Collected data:
_ _ _ _ _ _ _

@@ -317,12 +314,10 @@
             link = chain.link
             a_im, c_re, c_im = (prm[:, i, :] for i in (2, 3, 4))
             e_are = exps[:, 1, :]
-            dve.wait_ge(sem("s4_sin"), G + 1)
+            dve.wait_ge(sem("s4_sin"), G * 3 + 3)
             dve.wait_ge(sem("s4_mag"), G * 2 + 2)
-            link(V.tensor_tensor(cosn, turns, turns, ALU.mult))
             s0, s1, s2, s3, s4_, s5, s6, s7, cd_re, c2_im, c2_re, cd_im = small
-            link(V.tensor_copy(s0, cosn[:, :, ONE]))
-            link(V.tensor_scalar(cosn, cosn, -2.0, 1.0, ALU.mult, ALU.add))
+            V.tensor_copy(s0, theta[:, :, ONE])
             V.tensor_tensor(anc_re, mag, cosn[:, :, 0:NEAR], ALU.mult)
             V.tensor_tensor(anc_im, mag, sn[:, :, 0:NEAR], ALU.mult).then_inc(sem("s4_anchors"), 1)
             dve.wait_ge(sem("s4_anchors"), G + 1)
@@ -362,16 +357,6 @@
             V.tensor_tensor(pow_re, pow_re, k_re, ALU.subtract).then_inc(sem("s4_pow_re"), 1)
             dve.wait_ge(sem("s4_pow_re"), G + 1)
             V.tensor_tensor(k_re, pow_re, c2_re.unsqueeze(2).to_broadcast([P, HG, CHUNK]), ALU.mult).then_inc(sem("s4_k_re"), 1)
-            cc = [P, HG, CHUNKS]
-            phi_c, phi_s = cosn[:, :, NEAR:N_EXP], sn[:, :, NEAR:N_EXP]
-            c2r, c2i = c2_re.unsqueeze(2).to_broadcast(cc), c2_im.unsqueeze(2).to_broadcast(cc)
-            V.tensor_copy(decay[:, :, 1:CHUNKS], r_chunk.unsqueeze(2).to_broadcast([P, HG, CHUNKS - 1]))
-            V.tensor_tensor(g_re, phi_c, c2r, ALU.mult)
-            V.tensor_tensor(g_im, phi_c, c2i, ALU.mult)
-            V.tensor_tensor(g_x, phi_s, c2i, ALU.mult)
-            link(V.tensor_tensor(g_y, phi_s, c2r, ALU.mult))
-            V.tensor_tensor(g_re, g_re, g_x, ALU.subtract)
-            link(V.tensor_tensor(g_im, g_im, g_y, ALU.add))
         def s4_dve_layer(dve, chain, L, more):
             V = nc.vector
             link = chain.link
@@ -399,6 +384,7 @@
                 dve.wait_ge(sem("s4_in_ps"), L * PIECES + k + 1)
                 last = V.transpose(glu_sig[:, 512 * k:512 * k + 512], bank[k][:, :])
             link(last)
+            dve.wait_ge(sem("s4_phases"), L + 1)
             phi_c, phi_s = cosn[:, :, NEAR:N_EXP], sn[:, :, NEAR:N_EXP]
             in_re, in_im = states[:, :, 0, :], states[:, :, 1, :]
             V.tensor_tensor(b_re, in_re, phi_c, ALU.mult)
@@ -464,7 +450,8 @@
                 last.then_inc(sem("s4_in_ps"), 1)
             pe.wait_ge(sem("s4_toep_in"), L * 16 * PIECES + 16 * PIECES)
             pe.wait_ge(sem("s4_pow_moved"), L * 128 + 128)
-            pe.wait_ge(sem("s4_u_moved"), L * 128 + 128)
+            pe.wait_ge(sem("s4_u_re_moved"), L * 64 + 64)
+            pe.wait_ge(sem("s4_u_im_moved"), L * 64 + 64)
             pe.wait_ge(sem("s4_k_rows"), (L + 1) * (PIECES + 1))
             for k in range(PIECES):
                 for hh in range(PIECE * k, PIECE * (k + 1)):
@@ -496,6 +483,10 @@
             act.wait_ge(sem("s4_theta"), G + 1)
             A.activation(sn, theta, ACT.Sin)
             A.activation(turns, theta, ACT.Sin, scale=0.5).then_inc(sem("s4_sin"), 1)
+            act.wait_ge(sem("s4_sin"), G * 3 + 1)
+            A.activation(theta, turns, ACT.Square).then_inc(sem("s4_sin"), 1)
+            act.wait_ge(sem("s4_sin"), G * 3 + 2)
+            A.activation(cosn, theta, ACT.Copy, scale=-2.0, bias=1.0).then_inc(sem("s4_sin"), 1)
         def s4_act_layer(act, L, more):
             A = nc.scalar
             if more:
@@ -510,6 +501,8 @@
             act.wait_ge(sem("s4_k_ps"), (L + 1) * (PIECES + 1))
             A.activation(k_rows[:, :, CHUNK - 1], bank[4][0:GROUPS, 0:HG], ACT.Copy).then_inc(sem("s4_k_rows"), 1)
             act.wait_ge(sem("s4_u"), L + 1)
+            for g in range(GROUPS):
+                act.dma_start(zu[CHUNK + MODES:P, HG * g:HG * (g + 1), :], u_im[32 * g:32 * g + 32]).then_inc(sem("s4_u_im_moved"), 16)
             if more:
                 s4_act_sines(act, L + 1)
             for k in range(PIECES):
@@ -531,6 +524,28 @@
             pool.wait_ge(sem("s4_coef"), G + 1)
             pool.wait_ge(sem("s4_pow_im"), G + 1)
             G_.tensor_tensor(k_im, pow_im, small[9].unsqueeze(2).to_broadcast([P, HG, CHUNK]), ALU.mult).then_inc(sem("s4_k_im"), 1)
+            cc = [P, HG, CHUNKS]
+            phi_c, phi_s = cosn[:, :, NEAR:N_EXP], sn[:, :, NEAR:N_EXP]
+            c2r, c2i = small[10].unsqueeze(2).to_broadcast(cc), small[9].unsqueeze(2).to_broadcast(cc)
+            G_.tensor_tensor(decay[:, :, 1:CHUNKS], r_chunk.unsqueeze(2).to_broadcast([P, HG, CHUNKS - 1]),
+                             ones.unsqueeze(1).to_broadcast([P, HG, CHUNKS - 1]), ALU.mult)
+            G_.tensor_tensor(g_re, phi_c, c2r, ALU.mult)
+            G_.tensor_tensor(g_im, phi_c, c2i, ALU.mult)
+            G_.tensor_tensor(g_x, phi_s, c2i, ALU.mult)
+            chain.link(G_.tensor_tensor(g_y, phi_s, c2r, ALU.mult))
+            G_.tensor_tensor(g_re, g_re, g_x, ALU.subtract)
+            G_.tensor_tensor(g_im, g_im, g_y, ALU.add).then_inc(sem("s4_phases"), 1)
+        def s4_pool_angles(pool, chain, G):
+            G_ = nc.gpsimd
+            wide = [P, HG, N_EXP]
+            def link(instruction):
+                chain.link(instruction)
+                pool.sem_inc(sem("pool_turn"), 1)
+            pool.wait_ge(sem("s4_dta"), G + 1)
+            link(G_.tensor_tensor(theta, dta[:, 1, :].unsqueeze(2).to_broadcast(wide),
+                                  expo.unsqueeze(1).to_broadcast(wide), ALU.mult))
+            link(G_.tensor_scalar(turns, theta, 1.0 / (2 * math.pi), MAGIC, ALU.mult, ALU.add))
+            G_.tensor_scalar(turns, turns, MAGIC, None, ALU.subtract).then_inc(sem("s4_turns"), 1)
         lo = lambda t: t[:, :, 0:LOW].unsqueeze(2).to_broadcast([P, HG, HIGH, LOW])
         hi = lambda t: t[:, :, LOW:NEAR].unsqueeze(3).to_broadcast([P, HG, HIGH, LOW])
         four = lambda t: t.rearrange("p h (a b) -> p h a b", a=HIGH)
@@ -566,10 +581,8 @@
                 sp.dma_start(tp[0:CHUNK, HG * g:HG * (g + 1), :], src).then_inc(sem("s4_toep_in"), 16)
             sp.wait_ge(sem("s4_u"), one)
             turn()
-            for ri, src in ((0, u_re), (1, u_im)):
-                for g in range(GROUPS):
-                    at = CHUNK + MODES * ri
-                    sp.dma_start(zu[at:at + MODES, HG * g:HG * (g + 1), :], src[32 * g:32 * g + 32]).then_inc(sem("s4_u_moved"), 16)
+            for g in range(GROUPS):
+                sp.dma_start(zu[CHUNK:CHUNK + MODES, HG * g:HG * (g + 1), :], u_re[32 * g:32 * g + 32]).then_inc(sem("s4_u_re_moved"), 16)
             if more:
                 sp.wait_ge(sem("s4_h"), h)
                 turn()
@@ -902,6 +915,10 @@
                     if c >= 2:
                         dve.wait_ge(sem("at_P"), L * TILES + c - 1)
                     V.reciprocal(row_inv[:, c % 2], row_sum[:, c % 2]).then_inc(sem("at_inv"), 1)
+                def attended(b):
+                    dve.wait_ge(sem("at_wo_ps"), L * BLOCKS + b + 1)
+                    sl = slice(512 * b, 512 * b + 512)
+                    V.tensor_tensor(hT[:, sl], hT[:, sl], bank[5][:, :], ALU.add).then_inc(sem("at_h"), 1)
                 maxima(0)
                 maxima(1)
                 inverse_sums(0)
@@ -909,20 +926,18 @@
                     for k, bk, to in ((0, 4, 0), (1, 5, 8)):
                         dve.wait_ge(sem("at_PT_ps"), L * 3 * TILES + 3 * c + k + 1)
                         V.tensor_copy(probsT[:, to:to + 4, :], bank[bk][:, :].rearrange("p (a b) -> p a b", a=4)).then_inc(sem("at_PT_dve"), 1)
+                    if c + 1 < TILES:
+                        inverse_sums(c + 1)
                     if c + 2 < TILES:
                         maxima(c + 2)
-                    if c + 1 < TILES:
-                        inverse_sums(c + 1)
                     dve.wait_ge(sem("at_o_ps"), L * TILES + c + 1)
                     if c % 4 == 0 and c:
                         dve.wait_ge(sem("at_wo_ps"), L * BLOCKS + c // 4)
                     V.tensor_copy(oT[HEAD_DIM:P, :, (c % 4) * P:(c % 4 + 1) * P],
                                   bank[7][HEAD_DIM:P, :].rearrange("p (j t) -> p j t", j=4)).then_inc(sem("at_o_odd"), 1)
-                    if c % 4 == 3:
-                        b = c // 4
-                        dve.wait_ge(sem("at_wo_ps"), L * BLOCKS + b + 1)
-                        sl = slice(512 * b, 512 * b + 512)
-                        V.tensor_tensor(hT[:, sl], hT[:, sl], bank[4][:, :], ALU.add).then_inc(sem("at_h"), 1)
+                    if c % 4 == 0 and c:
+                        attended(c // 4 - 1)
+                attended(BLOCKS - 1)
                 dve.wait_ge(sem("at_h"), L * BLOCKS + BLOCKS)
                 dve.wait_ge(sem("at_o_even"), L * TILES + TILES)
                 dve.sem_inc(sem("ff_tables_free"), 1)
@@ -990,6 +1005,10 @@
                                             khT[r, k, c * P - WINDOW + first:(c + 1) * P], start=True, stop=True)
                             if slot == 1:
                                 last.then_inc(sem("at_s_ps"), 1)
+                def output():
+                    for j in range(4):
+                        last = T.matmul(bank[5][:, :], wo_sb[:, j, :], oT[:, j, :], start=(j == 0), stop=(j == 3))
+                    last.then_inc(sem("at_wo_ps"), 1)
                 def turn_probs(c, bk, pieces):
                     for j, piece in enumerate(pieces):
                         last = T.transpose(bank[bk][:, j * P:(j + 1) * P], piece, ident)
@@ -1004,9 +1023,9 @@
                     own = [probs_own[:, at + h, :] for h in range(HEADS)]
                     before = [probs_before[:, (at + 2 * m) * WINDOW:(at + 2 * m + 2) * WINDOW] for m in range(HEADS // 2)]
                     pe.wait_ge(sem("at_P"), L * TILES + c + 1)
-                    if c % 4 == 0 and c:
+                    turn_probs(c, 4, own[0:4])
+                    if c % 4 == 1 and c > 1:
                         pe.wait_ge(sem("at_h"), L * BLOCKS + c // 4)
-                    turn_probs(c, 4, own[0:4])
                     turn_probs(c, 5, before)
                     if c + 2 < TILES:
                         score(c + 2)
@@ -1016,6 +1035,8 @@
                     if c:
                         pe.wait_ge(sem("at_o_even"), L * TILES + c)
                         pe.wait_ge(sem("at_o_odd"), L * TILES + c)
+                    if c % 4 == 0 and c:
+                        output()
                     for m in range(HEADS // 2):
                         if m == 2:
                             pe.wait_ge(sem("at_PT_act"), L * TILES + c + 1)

_ _ _ _ _ _ _

Copy all lines above where "activation" is present.

             A.activation(sn, theta, ACT.Sin)
             A.activation(turns, theta, ACT.Sin, scale=0.5).then_inc(sem("s4_sin"), 1)
+            A.activation(theta, turns, ACT.Square).then_inc(sem("s4_sin"), 1)
+            A.activation(cosn, theta, ACT.Copy, scale=-2.0, bias=1.0).then_inc(sem("s4_sin"), 1)
             A.activation(k_rows[:, :, CHUNK - 1], bank[4][0:GROUPS, 0:HG], ACT.Copy).then_inc(sem("s4_k_rows"), 1)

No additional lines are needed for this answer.